The tar command allows you to create and extract tar  archives. It supports a vast range of compression programs such as gzip,  bzip2, lzip, lzma, lzop, xz and compress.

Bzip2 is one of the most popular algorithms for compressing tar files. By convention, the name of a tar archive compressed with bzip2 ends with either .tar.bz2 or .tbz2.

In this tutorial, we will explain how to extract (or unzip) tar.bz2 and tbz2 archives using the tar command.

Extracting tar.bz2 File

Most Linux distributions and macOS comes with the tar utility pre-installed by default.

To extract a tar.bz2 file, use the --extract (-x) option and specify the archive file name after the -f option:

tar -xf archive.tar.bz2

The tar command auto-detects compression type and extracts the archive. The  same command can be used to extract tar archives compressed with other  algorithms such as .tar.gz or or .tar.xz.

If  you are a Desktop user and the command-line is not your thing you can  use your File manager. To extract (unzip) a tar.bz2 file simply  right-click the file you want to extract and select “Extract”. Windows  users will need a tool named 7zip to extract tar.bz2 files.

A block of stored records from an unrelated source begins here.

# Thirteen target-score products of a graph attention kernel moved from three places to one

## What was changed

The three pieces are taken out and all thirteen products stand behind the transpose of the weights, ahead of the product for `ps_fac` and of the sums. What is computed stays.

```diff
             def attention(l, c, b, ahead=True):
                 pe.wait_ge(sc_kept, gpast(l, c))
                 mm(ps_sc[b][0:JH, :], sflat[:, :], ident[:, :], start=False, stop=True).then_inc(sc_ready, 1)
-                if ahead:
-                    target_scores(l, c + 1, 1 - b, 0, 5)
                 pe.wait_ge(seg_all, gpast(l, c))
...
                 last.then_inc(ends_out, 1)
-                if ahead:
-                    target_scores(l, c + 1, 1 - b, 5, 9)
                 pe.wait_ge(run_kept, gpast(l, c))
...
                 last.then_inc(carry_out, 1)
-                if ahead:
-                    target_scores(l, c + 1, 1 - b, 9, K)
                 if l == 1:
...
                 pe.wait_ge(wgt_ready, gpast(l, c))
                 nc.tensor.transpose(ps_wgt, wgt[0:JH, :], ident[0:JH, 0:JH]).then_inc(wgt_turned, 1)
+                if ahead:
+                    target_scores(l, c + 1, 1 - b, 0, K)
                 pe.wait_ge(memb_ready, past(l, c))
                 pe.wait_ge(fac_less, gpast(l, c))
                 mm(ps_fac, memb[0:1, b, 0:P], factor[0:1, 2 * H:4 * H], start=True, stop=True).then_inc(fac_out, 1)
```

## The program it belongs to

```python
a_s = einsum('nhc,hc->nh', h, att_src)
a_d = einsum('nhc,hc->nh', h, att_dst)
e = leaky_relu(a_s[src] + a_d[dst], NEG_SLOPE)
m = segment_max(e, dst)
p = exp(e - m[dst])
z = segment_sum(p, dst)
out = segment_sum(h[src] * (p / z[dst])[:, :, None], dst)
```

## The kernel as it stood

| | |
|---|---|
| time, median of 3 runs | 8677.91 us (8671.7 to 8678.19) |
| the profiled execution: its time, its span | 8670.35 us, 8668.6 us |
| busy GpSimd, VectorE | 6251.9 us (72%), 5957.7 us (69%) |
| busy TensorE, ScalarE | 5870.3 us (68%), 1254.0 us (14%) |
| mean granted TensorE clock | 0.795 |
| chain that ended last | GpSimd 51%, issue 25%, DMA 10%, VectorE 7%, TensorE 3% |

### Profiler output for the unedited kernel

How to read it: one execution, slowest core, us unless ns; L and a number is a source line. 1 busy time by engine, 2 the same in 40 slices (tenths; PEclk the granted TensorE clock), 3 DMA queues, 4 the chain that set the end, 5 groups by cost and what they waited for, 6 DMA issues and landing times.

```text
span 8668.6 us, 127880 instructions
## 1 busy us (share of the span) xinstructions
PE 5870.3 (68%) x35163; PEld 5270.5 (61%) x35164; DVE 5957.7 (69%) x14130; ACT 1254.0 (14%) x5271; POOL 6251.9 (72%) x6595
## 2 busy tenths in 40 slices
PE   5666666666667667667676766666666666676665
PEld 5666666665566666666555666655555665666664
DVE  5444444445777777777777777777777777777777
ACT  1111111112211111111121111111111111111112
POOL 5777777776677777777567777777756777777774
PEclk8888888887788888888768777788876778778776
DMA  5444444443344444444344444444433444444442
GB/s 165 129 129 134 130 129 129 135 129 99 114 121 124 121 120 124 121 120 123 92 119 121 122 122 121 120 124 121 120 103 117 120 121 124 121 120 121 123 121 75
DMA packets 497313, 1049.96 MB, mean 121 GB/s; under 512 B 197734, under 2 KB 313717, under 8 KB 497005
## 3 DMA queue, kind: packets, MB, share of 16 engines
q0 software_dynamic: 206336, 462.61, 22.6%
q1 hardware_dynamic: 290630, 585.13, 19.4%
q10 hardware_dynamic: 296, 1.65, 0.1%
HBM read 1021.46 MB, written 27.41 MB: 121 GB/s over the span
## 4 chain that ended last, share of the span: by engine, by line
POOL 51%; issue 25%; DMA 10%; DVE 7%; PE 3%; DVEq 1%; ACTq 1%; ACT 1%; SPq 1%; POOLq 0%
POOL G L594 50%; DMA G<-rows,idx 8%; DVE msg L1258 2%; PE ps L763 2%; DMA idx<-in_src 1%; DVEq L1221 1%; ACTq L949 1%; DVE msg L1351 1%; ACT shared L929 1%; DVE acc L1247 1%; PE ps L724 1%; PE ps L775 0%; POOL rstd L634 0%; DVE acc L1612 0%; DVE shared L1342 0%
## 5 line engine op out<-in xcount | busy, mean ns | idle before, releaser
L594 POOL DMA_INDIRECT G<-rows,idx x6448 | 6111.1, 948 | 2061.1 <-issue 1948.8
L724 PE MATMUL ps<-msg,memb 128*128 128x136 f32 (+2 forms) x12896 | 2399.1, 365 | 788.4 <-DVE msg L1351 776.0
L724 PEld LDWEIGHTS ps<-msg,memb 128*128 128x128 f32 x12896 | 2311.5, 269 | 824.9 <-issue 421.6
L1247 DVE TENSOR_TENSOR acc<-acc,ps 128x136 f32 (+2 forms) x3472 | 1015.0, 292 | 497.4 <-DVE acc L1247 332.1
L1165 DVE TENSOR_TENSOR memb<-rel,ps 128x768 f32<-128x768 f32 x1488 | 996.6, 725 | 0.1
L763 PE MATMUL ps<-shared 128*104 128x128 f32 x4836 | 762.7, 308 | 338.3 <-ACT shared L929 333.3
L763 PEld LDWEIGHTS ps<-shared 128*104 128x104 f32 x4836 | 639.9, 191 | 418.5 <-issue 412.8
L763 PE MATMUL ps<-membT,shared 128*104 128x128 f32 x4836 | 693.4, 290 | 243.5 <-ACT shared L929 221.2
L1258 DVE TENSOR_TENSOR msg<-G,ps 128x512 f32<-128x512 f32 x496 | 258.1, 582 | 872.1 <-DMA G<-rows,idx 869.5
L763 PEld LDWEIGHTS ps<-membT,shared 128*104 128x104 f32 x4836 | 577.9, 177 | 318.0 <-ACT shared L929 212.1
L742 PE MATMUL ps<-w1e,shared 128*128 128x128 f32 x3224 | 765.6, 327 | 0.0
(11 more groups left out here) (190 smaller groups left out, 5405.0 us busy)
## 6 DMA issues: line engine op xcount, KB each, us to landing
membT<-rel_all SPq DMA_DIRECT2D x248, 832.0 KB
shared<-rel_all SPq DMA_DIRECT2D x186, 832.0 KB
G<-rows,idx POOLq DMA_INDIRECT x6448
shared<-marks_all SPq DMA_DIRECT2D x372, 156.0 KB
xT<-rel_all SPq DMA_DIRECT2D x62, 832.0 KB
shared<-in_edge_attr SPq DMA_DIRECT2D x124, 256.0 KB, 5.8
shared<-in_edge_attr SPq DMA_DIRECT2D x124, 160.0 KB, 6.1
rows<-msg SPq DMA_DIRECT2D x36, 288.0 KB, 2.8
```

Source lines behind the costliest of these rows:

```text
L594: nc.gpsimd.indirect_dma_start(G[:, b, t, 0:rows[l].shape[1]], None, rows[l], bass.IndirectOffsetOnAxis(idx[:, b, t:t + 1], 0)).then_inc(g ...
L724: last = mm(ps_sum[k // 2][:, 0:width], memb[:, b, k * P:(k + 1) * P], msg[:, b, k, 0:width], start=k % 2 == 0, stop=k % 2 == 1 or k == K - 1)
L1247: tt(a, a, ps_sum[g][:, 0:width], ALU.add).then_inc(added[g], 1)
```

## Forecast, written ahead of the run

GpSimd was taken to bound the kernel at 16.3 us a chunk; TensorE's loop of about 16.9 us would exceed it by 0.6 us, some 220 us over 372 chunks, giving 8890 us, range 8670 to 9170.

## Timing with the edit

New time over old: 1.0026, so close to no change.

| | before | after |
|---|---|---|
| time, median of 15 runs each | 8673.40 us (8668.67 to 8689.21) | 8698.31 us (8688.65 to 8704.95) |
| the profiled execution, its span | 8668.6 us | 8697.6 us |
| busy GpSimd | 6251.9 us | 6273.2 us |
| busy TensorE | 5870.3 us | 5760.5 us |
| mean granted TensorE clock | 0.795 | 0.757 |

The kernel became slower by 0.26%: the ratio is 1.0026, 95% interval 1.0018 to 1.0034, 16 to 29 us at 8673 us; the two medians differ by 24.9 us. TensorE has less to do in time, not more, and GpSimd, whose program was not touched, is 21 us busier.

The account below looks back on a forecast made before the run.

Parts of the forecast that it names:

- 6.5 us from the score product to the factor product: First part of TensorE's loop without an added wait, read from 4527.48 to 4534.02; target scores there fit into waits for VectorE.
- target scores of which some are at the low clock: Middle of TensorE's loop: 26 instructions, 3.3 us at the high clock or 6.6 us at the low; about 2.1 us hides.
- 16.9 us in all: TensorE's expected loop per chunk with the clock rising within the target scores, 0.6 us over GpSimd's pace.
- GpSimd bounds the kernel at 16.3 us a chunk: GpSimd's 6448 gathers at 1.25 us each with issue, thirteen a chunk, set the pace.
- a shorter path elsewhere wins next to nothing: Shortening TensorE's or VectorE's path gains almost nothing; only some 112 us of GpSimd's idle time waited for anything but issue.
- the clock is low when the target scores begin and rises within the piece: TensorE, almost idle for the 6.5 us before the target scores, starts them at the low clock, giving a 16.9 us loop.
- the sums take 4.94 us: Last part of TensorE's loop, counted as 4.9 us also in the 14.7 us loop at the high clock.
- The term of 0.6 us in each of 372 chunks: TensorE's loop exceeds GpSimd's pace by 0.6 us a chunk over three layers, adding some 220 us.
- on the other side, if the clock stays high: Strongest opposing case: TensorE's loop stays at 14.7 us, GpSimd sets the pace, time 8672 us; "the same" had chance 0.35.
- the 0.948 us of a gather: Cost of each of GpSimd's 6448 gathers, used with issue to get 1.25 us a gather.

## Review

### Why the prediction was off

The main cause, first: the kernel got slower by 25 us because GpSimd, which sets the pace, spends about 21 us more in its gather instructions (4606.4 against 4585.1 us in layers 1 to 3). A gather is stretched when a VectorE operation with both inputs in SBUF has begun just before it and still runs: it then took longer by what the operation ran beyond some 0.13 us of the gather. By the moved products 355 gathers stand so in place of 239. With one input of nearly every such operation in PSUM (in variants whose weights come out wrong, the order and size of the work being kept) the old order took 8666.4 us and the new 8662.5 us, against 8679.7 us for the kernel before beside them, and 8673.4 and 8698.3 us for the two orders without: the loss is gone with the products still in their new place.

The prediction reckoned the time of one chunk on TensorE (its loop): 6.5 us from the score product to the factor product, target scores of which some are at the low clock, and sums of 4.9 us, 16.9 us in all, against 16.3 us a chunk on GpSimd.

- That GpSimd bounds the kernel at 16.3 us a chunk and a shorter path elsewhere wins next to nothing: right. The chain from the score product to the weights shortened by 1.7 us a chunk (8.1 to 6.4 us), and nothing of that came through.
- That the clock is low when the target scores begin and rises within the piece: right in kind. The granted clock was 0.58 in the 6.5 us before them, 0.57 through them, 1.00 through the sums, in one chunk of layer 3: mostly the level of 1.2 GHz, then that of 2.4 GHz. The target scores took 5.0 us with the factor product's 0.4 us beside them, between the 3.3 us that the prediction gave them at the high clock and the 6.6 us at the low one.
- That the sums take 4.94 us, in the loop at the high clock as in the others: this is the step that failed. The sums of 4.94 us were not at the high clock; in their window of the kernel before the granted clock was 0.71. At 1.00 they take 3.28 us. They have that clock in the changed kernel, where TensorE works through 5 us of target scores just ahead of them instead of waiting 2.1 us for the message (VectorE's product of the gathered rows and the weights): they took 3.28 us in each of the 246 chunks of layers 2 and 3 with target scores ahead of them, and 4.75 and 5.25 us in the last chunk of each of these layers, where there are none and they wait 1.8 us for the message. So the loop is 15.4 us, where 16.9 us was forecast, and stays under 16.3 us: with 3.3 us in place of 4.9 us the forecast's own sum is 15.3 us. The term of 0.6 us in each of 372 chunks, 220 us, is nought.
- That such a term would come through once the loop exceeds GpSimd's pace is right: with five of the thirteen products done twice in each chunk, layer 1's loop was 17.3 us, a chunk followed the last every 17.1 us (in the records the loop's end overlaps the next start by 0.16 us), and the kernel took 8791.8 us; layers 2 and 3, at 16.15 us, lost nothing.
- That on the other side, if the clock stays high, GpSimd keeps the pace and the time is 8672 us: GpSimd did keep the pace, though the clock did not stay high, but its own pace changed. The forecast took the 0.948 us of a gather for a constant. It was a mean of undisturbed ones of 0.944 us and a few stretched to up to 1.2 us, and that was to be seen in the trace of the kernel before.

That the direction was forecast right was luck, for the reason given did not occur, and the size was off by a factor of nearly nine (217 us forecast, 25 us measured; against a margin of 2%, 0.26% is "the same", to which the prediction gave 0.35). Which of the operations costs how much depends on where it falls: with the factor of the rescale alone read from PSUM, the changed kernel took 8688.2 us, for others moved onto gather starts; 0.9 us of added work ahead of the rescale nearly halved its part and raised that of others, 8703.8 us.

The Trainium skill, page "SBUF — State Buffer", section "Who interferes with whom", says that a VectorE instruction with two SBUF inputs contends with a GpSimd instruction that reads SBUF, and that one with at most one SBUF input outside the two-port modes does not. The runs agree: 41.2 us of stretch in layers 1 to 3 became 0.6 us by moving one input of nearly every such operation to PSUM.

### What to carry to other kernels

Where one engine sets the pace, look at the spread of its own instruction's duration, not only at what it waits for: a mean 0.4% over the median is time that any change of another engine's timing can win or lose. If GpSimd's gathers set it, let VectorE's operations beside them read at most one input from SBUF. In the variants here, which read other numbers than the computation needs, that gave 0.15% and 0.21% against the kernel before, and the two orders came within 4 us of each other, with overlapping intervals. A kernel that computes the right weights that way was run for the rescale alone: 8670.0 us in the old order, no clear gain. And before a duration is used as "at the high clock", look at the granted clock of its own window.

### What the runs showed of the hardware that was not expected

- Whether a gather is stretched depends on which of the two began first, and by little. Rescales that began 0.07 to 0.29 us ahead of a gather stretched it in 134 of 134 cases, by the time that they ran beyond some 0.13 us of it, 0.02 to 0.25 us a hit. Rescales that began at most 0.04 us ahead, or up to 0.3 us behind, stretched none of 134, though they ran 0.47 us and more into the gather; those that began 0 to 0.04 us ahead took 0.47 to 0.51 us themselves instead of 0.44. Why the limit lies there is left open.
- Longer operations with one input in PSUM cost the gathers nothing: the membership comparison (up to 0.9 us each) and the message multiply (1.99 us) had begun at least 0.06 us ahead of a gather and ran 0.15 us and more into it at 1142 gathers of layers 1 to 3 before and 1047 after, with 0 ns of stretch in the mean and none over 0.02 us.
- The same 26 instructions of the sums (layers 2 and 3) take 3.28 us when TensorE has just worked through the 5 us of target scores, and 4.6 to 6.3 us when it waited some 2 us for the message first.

For more verbose output use the -v option. This option tells tar to display the names of the files being extracted on the terminal.

tar -xvf archive.tar.bz2

By default, tar will extract the archive contents in the current working directory. Use the --directory (-C) to extract archive files in a specific directory:

For example, to extract the archive contents to the /home/black/files directory, you would type:

tar -xf archive.tar.bz2 -C /home/black/files

Extracting Specific Files from a tar.bz2 File

To  extract a specific file(s) from a tar.bz2 file, append a  space-separated list of file names to be extracted after the archive  name:

tar -xf archive.tar.bz2 file1 file2

When extracting files, you must provide their exact names including the path, as printed when the --list (-t) option is used.

Extracting one or more directories from an archive is the same as extracting multiple files:

tar -xf archive.tar.bz2 dir1 dir2

If you try to extract a file that doesn’t exist in the archive, an error message similar to the following will be shown:

tar -xf archive.tar.bz2 README
tar: README: Not found in archive
tar: Exiting with failure status due to previous errors

The --wildcards option allows you to  extract files from a tar.bz2 file based on a wildcard pattern. The  pattern must be quoted to prevent the shell from interpreting it.

For example, to extract only the files whose names end in .md (Markdown files), you would use:

tar -xf archive.tar.bz2 --wildcards '*.md'

Extracting tar.bz2 File from stdin

When  extracting a compressed tar.bz2 file by reading the archive from  standard input (usually through piping), you must specify the  decompression option. The -j option tells tar that the file is compressed with bzip2.

In the example below we are downloading the Vim sources using the wget command and pipe its output to the tar command:

wget -c -O - | sudo tar -xj

If you don’t specify a decompression option, tar will show you which option you should use:

tar: Archive is compressed. Use -j option
tar: Error is not recoverable: exiting now

Listing tar.bz2 File

To list the content of a tar.bz2 file, use the --list (-t) option:

tar -tf archive.tar.bz2

The output will look something like this:


If you add the --verbose (-v) option, tar will print more information, such as owner, file size, timestamp ..etc:

tar -tvf archive.tar.bz2
-rw-r--r-- black/users       0 2019-02-15 01:19 file1
-rw-r--r-- black/users       0 2019-02-15 01:19 file2
-rw-r--r-- black/users       0 2019-02-15 01:19 file3


tar.bz2 file is a Tar archive compressed with Bzip2. To extract a tar.bz2 file, use the tar -xf command followed by the archive name.